(Jakarta, 9/7/2010) Kementerian Perhubungan akan mengajukan kembali rekomendasi pencabutan larangan terbang PT Lion Mentari Air dari daftar larangan terbang Uni Eropa kepada komisi keselamatan persekutuan negara-negara Eropa tersebut, tahun depan. Pengajuan rekomendasi terhadap Lion itu direncanakan akan dilakukan bersama dengan dua maskapai lainnya, yaitu Sriwijaya Air dan Travira Air.
 
"Untuk Lion, sudah pasti akan kami ajukan lagi. Tetapi, khusus dua maskapai Siriwijaya dan Travira, akan dibahas lebih mendalam dengan perwakilan maskapai minggu depan," jelas Direktur Kelaikan Udara dan Pengoperasian Pesawat Udara Kemenhub Yurlis Hasibuan, Jum'at (9/7).
 
Khusus Lion, imbuh Yurlis, Pemerintah meminta maskapai tersebut untuk memperbaiki sejumlah hal yang menjadi dasar Komisi Eropa menolak mencabut larangan terbangnya tahun ini. ”Mereka harus menyusun laporan yang rinci mengenai kondisi kecelakaan-kecelakaan yang pernah dialami, sejak 2004. Selanjutnya, mereka juga harus bisa menjelaskan bagaimana cara mengimbangi pertumbuhan jumlah pesawat dengan aspek keselamatannya," papar Yurlis.
 
Menurutnya, akibat penolakan UE itu, tak hanya Lion yang harus berbenah.

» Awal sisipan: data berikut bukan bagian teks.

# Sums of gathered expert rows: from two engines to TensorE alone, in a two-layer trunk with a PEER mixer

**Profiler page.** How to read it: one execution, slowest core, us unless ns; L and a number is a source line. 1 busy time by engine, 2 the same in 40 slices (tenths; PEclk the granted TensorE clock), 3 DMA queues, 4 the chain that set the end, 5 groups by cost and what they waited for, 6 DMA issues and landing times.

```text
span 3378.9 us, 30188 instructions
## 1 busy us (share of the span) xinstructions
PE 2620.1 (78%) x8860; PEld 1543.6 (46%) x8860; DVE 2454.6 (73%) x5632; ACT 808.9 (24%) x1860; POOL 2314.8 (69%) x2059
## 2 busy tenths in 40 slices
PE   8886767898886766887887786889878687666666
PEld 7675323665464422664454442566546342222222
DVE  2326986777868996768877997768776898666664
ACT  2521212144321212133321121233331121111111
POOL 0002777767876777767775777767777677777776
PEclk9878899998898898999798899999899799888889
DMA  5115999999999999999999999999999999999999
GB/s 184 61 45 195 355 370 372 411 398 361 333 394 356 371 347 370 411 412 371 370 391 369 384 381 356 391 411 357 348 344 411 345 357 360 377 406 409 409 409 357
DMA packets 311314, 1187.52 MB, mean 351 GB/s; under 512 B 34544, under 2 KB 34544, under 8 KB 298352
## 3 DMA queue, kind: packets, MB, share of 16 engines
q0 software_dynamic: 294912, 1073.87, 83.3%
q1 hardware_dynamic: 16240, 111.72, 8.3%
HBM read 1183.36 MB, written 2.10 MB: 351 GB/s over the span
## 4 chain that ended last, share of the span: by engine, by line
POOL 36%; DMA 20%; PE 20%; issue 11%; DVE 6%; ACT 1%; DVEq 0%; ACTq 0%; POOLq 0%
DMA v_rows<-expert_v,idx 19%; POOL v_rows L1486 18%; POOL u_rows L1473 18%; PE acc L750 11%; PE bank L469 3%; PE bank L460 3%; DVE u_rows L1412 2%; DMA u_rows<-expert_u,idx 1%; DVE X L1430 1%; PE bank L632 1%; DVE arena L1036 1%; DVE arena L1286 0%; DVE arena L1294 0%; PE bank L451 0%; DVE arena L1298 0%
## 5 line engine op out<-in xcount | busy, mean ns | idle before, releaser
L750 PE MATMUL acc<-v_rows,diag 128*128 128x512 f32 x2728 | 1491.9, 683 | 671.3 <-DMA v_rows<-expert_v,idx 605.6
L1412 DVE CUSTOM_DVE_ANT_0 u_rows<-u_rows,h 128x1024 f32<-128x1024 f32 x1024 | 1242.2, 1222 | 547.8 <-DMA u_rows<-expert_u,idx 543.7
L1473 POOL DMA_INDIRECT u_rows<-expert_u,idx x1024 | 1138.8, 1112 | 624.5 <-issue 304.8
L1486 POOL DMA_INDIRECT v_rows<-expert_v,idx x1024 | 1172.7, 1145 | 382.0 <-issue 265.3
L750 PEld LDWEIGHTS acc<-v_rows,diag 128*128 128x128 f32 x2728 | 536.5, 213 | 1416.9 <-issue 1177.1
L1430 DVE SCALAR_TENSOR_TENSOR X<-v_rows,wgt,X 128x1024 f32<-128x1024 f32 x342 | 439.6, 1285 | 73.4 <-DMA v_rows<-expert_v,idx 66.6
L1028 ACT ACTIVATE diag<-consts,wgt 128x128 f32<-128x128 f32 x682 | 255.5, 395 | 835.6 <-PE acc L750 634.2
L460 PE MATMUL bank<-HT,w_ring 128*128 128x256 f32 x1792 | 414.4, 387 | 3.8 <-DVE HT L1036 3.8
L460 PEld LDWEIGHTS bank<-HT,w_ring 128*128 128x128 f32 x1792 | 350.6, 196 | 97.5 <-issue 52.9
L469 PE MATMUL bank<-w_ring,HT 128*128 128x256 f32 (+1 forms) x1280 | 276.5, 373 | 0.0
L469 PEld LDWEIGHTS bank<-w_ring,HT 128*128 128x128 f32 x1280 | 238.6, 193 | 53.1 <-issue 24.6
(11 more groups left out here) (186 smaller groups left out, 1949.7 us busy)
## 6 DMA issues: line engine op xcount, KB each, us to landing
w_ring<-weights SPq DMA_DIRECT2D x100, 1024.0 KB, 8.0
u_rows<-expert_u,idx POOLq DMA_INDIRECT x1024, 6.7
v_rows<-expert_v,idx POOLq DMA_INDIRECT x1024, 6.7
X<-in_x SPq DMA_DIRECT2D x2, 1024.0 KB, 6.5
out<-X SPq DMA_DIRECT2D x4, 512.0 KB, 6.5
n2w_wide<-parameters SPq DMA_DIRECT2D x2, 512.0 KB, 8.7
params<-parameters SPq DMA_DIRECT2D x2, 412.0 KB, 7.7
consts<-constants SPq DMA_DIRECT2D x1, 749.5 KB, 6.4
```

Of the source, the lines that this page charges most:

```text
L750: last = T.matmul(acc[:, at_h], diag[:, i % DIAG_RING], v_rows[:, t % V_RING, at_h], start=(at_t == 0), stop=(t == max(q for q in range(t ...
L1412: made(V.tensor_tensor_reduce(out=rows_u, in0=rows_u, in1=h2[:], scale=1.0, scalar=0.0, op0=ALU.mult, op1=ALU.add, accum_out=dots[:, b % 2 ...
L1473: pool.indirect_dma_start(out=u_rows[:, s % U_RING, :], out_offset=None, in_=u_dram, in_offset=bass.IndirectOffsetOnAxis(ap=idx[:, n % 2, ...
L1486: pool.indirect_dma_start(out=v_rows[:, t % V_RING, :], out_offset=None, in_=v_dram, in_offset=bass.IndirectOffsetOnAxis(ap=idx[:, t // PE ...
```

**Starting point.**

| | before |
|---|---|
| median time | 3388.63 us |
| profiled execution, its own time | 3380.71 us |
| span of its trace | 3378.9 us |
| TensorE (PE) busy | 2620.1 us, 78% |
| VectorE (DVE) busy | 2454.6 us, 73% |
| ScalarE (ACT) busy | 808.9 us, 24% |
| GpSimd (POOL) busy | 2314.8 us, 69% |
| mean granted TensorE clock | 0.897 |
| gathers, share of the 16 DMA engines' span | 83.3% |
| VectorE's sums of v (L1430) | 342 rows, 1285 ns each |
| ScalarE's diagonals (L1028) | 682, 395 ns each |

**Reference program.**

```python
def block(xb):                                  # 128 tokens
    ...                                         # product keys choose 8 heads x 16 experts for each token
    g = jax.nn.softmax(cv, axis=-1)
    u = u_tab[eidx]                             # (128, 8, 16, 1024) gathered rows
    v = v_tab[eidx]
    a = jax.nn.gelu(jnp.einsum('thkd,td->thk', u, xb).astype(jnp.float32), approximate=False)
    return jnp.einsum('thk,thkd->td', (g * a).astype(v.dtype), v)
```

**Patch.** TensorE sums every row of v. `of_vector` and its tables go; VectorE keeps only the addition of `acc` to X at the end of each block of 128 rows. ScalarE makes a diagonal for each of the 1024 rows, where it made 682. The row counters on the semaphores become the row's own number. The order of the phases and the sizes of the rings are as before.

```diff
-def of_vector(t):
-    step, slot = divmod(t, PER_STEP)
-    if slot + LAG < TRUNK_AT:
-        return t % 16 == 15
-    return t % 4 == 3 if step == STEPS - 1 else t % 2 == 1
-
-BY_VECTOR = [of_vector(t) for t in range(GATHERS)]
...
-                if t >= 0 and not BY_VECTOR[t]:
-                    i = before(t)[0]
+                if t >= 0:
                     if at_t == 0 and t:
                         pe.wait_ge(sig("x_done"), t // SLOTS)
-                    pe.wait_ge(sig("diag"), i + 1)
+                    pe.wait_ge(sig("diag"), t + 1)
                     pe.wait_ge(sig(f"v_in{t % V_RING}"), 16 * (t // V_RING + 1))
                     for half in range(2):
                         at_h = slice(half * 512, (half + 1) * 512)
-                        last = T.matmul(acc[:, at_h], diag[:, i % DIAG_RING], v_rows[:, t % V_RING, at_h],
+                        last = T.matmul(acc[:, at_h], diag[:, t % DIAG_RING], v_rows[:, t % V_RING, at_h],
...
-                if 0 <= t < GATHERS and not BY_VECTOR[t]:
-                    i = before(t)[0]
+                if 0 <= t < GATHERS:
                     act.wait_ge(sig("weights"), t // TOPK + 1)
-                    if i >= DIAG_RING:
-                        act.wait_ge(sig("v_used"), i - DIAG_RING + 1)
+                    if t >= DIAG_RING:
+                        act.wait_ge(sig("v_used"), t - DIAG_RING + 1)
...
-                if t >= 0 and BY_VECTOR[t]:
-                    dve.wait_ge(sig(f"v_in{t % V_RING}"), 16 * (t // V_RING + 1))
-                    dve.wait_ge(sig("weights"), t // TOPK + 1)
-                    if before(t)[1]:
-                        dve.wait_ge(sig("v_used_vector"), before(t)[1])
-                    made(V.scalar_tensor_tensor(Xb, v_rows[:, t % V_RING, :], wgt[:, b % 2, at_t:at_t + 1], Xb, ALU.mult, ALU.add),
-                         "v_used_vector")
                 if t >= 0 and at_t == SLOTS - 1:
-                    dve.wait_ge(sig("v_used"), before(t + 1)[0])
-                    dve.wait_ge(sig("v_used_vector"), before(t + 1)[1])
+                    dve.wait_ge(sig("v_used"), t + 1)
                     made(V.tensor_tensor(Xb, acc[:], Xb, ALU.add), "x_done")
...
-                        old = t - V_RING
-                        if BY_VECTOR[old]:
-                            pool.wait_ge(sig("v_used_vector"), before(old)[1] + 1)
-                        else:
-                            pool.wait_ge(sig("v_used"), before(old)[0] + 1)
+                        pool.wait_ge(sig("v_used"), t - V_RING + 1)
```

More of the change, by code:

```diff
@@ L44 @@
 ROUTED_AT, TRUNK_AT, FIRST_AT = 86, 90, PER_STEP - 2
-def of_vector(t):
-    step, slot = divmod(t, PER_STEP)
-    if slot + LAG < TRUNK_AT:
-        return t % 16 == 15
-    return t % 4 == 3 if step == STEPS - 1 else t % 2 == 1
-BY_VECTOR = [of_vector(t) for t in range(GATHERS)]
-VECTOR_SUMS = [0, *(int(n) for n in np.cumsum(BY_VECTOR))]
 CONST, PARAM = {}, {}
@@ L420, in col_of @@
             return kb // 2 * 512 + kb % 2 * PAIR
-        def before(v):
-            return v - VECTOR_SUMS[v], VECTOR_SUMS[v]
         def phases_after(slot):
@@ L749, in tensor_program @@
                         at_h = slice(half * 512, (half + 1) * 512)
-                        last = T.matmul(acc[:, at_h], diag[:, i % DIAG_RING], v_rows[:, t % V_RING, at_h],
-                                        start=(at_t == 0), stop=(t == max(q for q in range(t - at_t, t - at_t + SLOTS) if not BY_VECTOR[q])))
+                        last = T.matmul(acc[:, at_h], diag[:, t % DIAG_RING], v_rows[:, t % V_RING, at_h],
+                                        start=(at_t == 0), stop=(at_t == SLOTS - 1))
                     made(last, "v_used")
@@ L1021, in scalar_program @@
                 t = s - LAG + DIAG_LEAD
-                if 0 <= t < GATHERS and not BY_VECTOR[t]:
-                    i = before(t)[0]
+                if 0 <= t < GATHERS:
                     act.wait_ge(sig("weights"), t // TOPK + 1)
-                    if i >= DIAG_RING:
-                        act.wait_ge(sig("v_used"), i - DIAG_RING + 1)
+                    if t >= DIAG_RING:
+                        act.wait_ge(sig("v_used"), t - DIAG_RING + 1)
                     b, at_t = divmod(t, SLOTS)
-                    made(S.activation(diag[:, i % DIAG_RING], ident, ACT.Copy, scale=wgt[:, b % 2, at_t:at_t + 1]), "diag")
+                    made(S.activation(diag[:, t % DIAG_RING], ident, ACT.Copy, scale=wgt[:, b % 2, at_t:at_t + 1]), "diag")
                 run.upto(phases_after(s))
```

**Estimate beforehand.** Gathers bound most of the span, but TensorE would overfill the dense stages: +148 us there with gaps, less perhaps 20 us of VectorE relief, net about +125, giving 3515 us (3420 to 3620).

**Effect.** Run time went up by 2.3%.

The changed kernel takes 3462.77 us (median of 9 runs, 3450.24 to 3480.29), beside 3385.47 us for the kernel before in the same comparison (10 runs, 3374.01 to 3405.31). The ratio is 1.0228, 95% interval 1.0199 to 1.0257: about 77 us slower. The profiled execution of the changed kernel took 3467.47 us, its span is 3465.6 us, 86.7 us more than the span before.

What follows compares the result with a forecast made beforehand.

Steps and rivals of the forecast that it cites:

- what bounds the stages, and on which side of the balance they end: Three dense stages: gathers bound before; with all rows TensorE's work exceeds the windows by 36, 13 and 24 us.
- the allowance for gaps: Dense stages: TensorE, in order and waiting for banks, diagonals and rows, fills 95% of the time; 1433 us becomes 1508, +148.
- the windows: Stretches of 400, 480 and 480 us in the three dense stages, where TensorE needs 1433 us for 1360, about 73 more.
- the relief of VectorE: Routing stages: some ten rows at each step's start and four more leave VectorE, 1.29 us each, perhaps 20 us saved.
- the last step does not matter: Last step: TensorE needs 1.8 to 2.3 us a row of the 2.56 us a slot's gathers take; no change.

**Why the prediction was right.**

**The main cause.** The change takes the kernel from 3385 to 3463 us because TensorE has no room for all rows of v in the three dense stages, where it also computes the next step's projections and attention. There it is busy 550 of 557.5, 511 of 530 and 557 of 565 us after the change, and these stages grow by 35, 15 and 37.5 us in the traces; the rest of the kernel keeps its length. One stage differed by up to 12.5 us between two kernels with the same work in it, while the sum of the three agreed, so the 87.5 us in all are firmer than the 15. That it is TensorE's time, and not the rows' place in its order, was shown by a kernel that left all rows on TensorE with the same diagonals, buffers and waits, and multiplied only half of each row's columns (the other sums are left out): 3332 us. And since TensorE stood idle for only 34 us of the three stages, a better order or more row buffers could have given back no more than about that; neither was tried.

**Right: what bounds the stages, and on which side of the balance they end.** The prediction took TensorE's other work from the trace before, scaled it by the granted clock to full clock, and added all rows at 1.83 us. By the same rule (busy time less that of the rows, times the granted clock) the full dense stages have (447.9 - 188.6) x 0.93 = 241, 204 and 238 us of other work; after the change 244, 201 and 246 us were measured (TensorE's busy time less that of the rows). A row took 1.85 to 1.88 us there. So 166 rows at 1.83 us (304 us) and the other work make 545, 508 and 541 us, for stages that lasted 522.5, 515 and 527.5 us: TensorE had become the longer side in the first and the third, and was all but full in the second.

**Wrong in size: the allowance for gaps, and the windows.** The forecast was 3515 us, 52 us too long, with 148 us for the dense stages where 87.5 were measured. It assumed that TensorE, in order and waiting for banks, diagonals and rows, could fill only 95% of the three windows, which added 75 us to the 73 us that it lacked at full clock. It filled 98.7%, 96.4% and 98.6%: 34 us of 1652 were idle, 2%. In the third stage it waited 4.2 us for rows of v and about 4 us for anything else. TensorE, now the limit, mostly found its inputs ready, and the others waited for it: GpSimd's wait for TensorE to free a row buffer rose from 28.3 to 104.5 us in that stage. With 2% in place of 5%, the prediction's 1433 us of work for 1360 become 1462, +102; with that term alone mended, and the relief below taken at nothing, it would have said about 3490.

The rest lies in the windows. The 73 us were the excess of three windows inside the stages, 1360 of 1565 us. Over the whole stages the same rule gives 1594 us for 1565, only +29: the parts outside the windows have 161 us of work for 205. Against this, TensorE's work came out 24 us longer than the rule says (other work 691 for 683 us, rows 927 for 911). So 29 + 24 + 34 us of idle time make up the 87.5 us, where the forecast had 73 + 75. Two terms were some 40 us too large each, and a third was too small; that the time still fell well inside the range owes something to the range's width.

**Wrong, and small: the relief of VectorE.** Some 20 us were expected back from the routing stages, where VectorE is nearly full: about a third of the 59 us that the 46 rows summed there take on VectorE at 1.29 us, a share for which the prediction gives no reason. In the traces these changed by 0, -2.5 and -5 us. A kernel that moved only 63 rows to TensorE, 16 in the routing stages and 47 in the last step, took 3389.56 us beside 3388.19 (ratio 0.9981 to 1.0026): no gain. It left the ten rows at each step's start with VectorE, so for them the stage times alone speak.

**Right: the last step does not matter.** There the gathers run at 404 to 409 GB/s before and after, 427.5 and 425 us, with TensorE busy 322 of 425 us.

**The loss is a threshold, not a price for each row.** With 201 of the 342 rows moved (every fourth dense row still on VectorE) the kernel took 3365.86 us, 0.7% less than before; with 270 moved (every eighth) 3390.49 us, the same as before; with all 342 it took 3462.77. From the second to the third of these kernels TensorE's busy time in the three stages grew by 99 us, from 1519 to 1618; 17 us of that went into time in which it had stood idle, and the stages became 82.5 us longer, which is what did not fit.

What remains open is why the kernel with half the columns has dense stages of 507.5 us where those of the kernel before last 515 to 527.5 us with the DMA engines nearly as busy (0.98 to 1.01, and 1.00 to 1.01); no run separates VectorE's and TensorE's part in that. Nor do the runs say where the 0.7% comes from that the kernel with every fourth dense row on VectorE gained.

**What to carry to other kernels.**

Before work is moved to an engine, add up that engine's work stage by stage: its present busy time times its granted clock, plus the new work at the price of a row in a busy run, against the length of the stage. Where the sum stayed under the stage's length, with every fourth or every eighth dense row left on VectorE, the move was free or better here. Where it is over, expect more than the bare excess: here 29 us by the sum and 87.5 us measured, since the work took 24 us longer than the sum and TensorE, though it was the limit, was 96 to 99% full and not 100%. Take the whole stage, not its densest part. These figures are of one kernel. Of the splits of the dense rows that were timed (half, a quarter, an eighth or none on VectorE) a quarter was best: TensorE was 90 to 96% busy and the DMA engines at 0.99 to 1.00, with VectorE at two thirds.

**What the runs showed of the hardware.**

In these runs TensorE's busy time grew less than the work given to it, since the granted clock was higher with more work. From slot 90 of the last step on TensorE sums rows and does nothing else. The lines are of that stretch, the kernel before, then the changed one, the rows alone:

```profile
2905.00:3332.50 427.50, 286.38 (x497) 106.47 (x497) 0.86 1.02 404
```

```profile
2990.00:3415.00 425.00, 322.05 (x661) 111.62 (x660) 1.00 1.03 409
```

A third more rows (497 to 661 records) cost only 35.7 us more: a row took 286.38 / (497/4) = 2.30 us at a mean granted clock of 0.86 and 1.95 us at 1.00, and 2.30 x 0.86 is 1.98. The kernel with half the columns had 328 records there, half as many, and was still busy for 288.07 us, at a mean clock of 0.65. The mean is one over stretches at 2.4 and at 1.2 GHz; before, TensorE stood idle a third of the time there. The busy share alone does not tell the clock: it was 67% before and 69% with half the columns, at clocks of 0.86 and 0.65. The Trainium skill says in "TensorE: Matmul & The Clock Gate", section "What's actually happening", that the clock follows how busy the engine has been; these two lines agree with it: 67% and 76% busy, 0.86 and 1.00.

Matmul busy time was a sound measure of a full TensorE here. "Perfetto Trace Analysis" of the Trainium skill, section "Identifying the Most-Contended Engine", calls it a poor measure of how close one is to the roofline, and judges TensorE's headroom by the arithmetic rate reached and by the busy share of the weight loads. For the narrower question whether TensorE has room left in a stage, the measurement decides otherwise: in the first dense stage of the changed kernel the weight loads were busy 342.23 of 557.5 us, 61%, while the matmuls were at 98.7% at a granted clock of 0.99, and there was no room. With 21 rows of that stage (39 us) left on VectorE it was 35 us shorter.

Pemerintah, juga harus melakukan sejumlah tindakan untuk meningkatkan keyaninan Komisi Eropa agar tak ada lagi rekomendasi yang mendapat penolakan ke depan. Salah satu tindakan itu adalah melakukan pengawasan yang lebih ketat terhadap Lion Air, serta menindaklanjuti dengan tegas seluruh temuan yang terkait dengan insiden maupun kecelakaan yang melibatkan pesawat Lion.
 
Selain harus memiliki catatan yang baik dalam urusan keselamatan penerbangan, Yurlis menambahkan, maskapai yang ingin diajukan rekomendasi pencabutan larangan terbangnya ke Eropa harus memenuhi syarat ANNEX 6 International Civil Aviation Organization (ICAO) dan Civil Aviation Safety Regulation (CASR) 121 dan 135. Yaitu aturan yang mewajibkan seluruh pesawat yang dioperasikan memiliki perlengkapan keselamatan modern, seperti pintu tahan peluru (bulletproof cockpit door), sensor anti-tabrakan pesawat (TCAS), pendeteksi cuaca dan ketinggian (GPWS), Ground Proximity Warning System (GPWS), alat sensor pegunungan, dan lain-lain.
 
”Persyaratan ini belum dipenuhi Sriwijaya dan Travira. Kami akan meminta mereka memenuhi persyaratan itu agar lolos tahun depan,” ujarnya. Dikatakan, karena alasan itu pula Travira tidak dimasukkan dari daftar maskapai yang akan direkomendasikan untuk keluar dari daftar hitam Uni Eropa tahun ini. Sementara dari tiga maskapaia yang direkomendasikan Kemenhub tahun ini, termasuk Lion, hanya Batavia Air dan Indonesia AirAsia yang lolos.
 
 "Sriwijaya akan kita tany, apakah bersedia untuk tidak mengoperasikan lagi Boeing 737-200, sesuai ketentuan Komisi Eropa. Sementara pesawat jenis itu merupakan separuh dari total pesawat yang mereka operasikan," imbuh Yurlis. Dia menyarankan agar Sriwijaya memiliki komitmen untuk meremajakan armadanya dengan mengganti Boeing 737-200 dengan dengan pesawat generasi lebih baru seperti yang dilakukan Batavia Air. ”Komitmen itu harus segera dilakukan, karena jika mau dicabut larangan terbangnya tahun depan, maka dokumen rekomendasi sudah harus kita kirimkan kepada Komisi Eropa akhir tahun ini untuk mereka pelajari.”
 
Sebelumnya, Presiden Direktur Sriwijaya Air Chandra Lie mengatakan, maskapainya akan mendatangkan 20 unit Boeing 737-800 NG sampai 2015 untuk menggeser posisi pesawat-pesawat tua yang dioperasikannya. Untuk tahap awal, jelasnya, akan didatangkan tiga unit mulai Oktober 2010. (DIP)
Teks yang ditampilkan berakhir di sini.